Evans' argument that his custom and practice allegations under the Monell doctrine*fn3 point to a different result is also unavailing. Evans relies on dictum in Pinaud v. County of Suffolk, 52 F.3d 1139 (2d Cir. 1995), where the plaintiff claimed that a county, through a series of wrongful acts occurring over a period of years, maintained a custom and practice that denied him his civil rights. Id. The court stated that a Monell claim against a municipality "does not necessarily accrue upon the occurrence of a harmful act, but only later when it is clear, or should be clear, that the harmful act is the consequence of a county 'policy or custom.'" Id. at 1157. It held, in any event, that the suit was untimely. Id. Because accrual looks at discovery of the injury not the cause of it, Pinaud does little to explain why a Monell claim should be viewed differently from any other civil rights claim. Indeed, a dissenting opinion took issue with the majority's dictum on the basis that it was inconsistent with Second Circuit precedent. See id. at 1162 (Jacobs, J., concurring in part and dissenting in part) ("The majority's statute-of-limitations view is not consonant with our most recent pronouncement on the issues addressed by Monell . . . . [A] § 1983 cause of action accrues when the plaintiff becomes aware that [s]he is suffering from a wrong for which damages may be recovered in a civil action.") (internal citations and quotation marks omitted). Inasmuch as there is no subsequent Second Circuit case relying on Pinaud's dictum and nothing in Seventh Circuit case law supporting it, Evans' argument lacks persuasive force.
Evans must turn to his equitable tolling argument. Equitable tolling stops the statute of limitations from running once the accrual date has passed because the defendant takes active steps to prevent the plaintiff from suing in time. Cada, 920 F.2d at 450--51. This doctrine "presupposes that the plaintiff has discovered, or, as required by the discovery rule, should have discovered, that the defendant injured him, and denotes efforts by the defendant-above and beyond the wrongdoing upon which the plaintiff's claim is founded-to prevent the plaintiff from suing in time." Id. at 451.
Evans contends that because the City fraudulently concealed their acts from the plaintiff and the public by signing Shakman certifications stating that hiring was based on merit and not political considerations, it concealed the patronage scheme, causing tolling until he could have discovered the truth. This argument must fail because the fraudulent conduct of the defendant is part of the wrongdoing that constitutes the constitutional violation.
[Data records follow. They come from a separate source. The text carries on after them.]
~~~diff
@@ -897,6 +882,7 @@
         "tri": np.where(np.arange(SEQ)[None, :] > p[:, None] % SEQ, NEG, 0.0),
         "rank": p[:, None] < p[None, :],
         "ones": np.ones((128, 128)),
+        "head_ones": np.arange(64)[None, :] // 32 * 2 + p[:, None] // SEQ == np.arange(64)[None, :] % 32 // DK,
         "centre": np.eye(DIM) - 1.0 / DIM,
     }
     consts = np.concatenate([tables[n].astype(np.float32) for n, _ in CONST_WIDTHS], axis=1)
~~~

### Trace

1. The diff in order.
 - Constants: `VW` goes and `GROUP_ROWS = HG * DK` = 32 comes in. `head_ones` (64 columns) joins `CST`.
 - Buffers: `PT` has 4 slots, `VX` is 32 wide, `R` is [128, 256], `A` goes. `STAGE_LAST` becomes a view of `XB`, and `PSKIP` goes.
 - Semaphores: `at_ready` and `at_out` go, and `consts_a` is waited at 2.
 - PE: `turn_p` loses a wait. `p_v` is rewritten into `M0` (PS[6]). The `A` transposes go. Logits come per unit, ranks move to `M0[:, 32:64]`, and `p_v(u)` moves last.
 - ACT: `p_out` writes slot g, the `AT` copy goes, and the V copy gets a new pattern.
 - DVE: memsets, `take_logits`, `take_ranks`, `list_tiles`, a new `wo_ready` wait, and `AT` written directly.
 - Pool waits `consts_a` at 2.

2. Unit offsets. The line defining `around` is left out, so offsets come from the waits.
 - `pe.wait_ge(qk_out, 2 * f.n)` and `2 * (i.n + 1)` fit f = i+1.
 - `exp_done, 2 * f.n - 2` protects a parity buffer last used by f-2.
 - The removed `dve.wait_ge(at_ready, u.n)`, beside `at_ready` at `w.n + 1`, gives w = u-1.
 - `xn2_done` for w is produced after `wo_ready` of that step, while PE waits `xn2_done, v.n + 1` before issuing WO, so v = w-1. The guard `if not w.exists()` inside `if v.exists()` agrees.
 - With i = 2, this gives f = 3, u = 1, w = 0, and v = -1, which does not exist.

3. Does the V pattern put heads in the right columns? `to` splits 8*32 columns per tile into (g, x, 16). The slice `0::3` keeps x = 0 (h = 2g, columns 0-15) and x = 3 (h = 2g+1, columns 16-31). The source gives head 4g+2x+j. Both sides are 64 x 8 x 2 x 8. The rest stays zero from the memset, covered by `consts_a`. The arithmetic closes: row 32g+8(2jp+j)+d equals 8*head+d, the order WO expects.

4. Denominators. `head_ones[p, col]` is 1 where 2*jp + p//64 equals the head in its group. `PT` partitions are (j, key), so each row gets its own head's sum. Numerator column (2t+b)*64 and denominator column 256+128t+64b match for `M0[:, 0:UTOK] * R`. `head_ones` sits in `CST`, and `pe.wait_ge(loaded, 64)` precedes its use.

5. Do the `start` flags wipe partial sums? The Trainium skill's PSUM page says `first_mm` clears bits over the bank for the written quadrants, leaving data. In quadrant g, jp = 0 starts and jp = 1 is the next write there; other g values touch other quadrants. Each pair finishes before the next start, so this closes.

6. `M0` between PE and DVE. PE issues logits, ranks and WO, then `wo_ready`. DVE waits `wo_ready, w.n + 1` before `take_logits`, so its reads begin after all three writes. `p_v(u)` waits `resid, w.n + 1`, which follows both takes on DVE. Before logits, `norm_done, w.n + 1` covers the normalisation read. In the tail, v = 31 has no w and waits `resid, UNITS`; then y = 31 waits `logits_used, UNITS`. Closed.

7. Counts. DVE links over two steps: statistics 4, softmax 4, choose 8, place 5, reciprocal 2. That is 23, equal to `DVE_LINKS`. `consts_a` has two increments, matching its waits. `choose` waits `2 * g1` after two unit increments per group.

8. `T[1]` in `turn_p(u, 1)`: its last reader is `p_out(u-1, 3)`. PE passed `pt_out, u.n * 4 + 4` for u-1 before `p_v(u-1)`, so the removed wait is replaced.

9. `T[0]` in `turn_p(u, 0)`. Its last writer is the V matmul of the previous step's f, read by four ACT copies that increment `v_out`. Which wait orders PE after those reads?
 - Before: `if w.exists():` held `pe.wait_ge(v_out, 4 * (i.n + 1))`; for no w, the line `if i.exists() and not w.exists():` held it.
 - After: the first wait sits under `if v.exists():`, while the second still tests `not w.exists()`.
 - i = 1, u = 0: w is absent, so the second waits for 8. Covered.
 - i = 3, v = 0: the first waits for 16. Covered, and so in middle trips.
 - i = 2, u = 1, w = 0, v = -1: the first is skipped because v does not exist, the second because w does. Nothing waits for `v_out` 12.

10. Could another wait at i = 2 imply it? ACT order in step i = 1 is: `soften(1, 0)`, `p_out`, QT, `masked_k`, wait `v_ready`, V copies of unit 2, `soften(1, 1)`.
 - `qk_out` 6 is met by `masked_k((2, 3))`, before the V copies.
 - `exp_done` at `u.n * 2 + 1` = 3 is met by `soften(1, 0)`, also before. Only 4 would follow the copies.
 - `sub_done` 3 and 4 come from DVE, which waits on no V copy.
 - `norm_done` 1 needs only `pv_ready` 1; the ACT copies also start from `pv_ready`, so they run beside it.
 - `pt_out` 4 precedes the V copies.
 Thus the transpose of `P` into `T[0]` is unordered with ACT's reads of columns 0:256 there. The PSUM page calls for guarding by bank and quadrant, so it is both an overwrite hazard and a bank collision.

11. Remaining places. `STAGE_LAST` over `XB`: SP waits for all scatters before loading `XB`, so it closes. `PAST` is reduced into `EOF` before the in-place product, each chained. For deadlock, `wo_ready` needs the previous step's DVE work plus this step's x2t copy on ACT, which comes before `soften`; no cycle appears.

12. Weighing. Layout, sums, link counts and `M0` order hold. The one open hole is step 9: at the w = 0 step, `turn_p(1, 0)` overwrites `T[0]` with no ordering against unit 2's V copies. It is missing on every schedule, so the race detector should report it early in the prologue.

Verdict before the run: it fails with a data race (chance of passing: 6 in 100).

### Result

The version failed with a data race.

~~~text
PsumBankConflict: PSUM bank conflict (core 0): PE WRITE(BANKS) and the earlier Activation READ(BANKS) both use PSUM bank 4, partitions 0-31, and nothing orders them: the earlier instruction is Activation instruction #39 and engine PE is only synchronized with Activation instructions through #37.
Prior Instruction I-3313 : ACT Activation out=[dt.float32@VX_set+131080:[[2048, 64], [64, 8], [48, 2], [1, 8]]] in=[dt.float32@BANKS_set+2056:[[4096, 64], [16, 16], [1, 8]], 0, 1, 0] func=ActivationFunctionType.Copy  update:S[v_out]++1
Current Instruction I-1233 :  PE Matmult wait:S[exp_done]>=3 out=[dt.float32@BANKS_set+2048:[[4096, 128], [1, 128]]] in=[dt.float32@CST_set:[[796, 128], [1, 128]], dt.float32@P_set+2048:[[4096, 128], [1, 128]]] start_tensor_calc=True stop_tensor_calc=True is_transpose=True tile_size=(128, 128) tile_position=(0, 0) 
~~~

See id. at 451 (the wrongdoing for tolling must be "above and beyond the wrongdoing upon which the plaintiff's claim is founded"); see also Thelen, 64 F.3d at 268 ("It is the view of this court that [concealment of facts revealing the alleged discrimination as a basis for tolling] would eviscerate the concept of a limitations period because [i]t implies that a defendant is guilty of fraudulent concealment unless it tells the plaintiff, 'We're firing you because of your age.'") (internal quotation marks omitted).
Because the City has demonstrated that Evans filed his suit more than two years after his claim accrued, and because Evans has not proffered a plausible basis for equitable tolling, this appears to be the exceptional case where dismissal of the complaint, even though the dismissal is based on an affirmative defense, is justified.
Defendant's motion to dismiss [#18] is granted.